I can calculate the answer in terms of the parameters of the problem but because there are more unknowns than independent equations, I can't provide a numerical solution. Also, because the equation for one of the parameters is implicit, I need to use an approximation to arrive at a solution.

Define the parameters P = initial principal, r = annual interest rate, y = number of years and n = number of compounding periods per year. Then using the formula for compound interest we have

return after 2 years (y=2) for compounded interest R(2,n) = P(1 +r/n)^2n = 832. The interest is then R(2,n) - P = P[(1+r/n)^2n-1].

For the simple interest (y=2, n=1), we have for the interest R(2,1)-P = P[(1+r)^2-1] = 800. We can easily solve this for r in terms of P so let's assume we "know" both r and P and solve for n.

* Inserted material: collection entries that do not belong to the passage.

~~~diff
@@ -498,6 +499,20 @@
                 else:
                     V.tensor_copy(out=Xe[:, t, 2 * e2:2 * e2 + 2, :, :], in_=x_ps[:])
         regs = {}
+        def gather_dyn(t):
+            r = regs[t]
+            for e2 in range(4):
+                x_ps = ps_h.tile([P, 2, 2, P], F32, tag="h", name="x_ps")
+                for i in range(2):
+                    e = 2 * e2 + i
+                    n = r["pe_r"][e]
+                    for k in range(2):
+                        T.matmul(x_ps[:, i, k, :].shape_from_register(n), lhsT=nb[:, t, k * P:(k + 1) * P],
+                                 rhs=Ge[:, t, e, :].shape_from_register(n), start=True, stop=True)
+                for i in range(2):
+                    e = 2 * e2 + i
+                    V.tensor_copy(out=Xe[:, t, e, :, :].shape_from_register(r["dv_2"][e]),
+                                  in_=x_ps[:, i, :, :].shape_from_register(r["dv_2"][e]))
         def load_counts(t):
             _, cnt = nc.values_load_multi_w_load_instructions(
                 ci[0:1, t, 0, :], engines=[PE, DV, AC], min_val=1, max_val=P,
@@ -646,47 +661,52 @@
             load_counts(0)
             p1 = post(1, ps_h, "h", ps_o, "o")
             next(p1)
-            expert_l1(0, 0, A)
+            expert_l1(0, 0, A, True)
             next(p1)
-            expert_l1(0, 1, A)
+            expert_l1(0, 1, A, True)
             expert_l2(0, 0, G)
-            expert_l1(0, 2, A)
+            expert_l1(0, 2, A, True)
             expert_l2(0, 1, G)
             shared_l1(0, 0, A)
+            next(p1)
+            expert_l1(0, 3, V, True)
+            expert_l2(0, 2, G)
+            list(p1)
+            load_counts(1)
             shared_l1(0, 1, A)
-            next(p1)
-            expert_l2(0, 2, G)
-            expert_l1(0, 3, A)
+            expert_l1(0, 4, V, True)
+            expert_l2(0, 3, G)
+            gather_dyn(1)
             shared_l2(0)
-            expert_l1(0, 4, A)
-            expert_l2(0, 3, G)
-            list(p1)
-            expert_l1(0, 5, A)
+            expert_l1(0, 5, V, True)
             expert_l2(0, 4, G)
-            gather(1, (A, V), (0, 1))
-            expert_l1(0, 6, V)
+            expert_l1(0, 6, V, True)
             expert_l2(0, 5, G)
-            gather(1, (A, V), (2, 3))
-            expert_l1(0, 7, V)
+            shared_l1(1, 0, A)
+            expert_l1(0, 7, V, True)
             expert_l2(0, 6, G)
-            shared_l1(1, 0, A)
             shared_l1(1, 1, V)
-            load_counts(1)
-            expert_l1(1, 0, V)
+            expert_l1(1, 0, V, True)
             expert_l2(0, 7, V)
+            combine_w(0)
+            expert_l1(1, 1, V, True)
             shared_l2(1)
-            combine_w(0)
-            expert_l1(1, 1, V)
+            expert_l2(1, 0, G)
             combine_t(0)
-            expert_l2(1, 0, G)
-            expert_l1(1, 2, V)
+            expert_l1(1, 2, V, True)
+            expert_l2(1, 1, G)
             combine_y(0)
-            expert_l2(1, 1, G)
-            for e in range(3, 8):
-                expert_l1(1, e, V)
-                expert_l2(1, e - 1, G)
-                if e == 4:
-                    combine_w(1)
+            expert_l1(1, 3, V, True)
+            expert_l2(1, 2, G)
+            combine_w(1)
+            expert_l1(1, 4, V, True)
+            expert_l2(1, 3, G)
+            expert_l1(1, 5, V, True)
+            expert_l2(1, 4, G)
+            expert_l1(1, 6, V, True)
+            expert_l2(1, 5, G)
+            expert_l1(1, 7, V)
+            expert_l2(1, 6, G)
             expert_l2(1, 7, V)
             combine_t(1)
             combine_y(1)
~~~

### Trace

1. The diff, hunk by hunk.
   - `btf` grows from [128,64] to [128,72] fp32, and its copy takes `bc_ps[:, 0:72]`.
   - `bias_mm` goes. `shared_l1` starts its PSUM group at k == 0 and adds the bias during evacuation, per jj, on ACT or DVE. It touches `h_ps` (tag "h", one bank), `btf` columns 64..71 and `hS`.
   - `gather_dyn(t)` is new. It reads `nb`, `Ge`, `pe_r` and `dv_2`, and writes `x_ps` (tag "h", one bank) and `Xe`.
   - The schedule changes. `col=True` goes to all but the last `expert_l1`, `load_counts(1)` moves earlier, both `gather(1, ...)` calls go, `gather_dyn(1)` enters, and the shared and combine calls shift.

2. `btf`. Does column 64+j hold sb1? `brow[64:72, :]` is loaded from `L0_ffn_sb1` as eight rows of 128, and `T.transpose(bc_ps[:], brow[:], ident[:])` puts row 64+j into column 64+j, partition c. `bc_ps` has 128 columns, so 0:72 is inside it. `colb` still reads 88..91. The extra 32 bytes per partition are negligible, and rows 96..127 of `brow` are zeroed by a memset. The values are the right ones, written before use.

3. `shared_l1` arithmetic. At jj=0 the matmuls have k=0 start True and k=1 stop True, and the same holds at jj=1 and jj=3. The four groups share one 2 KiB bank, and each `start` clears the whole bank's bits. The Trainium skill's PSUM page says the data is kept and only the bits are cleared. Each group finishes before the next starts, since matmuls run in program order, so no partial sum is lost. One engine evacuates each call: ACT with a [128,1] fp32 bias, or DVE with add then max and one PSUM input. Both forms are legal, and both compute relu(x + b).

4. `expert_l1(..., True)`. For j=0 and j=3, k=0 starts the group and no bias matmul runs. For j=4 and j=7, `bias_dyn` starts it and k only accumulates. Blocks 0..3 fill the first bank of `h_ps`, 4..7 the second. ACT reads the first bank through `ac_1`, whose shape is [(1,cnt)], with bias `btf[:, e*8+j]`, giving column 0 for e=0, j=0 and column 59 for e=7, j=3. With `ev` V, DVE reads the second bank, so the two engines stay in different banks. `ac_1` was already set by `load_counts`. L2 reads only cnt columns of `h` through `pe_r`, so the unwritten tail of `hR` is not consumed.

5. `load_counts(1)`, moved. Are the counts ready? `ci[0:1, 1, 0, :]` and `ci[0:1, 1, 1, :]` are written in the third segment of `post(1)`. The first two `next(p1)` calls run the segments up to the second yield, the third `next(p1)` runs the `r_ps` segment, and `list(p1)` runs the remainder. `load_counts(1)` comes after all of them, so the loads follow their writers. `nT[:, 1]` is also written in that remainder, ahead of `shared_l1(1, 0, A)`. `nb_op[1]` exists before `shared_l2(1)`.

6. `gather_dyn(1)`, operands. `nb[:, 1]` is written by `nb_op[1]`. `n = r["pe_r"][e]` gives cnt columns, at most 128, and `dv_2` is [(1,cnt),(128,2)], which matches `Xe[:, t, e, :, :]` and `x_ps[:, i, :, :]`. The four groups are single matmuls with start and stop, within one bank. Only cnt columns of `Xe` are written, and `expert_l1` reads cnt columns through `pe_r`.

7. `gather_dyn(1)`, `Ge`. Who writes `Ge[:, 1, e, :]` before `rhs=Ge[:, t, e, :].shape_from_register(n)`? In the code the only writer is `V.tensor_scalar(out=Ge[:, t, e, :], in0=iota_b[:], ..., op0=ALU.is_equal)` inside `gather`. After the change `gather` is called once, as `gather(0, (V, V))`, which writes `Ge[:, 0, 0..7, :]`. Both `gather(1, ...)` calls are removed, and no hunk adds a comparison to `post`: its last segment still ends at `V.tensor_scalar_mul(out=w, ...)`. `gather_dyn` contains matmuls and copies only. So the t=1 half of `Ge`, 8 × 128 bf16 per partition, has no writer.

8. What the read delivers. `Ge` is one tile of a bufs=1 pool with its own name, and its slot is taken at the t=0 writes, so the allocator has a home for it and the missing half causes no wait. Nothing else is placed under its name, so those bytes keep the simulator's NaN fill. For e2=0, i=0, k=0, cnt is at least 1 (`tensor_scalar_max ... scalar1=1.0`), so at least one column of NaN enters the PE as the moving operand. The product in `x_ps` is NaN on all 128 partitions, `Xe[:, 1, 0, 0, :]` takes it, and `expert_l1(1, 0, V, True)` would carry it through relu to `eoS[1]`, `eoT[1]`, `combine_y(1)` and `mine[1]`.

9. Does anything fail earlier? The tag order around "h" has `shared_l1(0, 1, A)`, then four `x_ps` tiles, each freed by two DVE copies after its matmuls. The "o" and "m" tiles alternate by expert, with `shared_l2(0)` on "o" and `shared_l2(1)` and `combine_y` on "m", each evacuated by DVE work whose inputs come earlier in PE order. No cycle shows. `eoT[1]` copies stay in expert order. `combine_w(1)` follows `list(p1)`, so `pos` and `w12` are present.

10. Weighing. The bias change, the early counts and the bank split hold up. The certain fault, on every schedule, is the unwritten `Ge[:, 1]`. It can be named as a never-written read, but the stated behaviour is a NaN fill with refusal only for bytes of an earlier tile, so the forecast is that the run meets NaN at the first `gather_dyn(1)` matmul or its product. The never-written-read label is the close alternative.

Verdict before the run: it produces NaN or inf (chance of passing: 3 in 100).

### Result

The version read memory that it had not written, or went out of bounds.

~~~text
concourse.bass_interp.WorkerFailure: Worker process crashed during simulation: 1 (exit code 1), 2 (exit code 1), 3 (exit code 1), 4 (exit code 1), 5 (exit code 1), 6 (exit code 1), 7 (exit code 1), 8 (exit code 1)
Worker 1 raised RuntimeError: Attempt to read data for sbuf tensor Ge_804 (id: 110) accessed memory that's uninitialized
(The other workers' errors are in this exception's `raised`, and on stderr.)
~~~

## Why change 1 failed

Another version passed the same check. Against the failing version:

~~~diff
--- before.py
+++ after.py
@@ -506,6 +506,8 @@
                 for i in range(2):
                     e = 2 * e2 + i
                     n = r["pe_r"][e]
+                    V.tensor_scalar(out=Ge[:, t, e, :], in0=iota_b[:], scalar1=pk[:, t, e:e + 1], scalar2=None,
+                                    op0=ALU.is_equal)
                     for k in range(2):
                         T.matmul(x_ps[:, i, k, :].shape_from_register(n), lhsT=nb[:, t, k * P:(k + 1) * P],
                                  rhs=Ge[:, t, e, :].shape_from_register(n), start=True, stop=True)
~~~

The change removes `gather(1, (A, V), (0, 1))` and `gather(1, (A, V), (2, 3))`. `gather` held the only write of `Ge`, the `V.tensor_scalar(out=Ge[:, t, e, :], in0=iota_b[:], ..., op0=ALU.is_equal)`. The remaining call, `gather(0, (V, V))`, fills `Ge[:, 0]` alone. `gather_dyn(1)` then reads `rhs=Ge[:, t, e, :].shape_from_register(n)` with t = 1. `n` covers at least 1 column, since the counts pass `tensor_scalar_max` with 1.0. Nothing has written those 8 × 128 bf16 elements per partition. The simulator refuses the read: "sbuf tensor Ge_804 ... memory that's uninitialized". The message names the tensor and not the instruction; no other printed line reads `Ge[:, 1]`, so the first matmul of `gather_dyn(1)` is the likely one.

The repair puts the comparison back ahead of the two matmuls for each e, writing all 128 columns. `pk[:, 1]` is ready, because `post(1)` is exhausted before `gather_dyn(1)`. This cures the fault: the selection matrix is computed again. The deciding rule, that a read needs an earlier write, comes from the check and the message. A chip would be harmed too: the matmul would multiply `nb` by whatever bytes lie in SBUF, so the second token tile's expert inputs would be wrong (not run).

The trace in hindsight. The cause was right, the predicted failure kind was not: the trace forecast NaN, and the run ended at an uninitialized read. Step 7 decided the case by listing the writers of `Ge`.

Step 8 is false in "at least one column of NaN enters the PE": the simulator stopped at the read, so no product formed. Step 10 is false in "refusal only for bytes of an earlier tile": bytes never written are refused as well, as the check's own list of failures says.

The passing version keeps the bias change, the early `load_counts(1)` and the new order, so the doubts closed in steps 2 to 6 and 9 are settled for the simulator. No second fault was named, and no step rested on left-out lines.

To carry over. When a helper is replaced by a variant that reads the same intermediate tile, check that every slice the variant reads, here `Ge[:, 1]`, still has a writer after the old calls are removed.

Rewrite the R(2,n) equation as (1+r/n)^2n = (832/P)-1 = C (constant), then taking the natural log

2n･ln(1+r/n) = lnC.

This is the implicit equation and numerical techniques are need to solve it, at least in the sense of getting an arbitrarily accurate answer. Graphing can be used, but since r/n is much less than 1, i.e., r/n << 1 where r = interest rate, say 4% of r = 0.04 and n is > 1, say n = 4 (quarterly compounding) so that r/n ~ 0.01, we can use the Taylor series expansion of ln(1+x) for small x to get

2n･ln(1+r/n) ≈ 2n･(r/n - (r/n)^2 + ...) = lnC or

n = 2r^2/(2r-lnC).

A little messy but if you had values for any 2 of P, r or n, a good numerical solution for the 3 year simple interest could be obtained.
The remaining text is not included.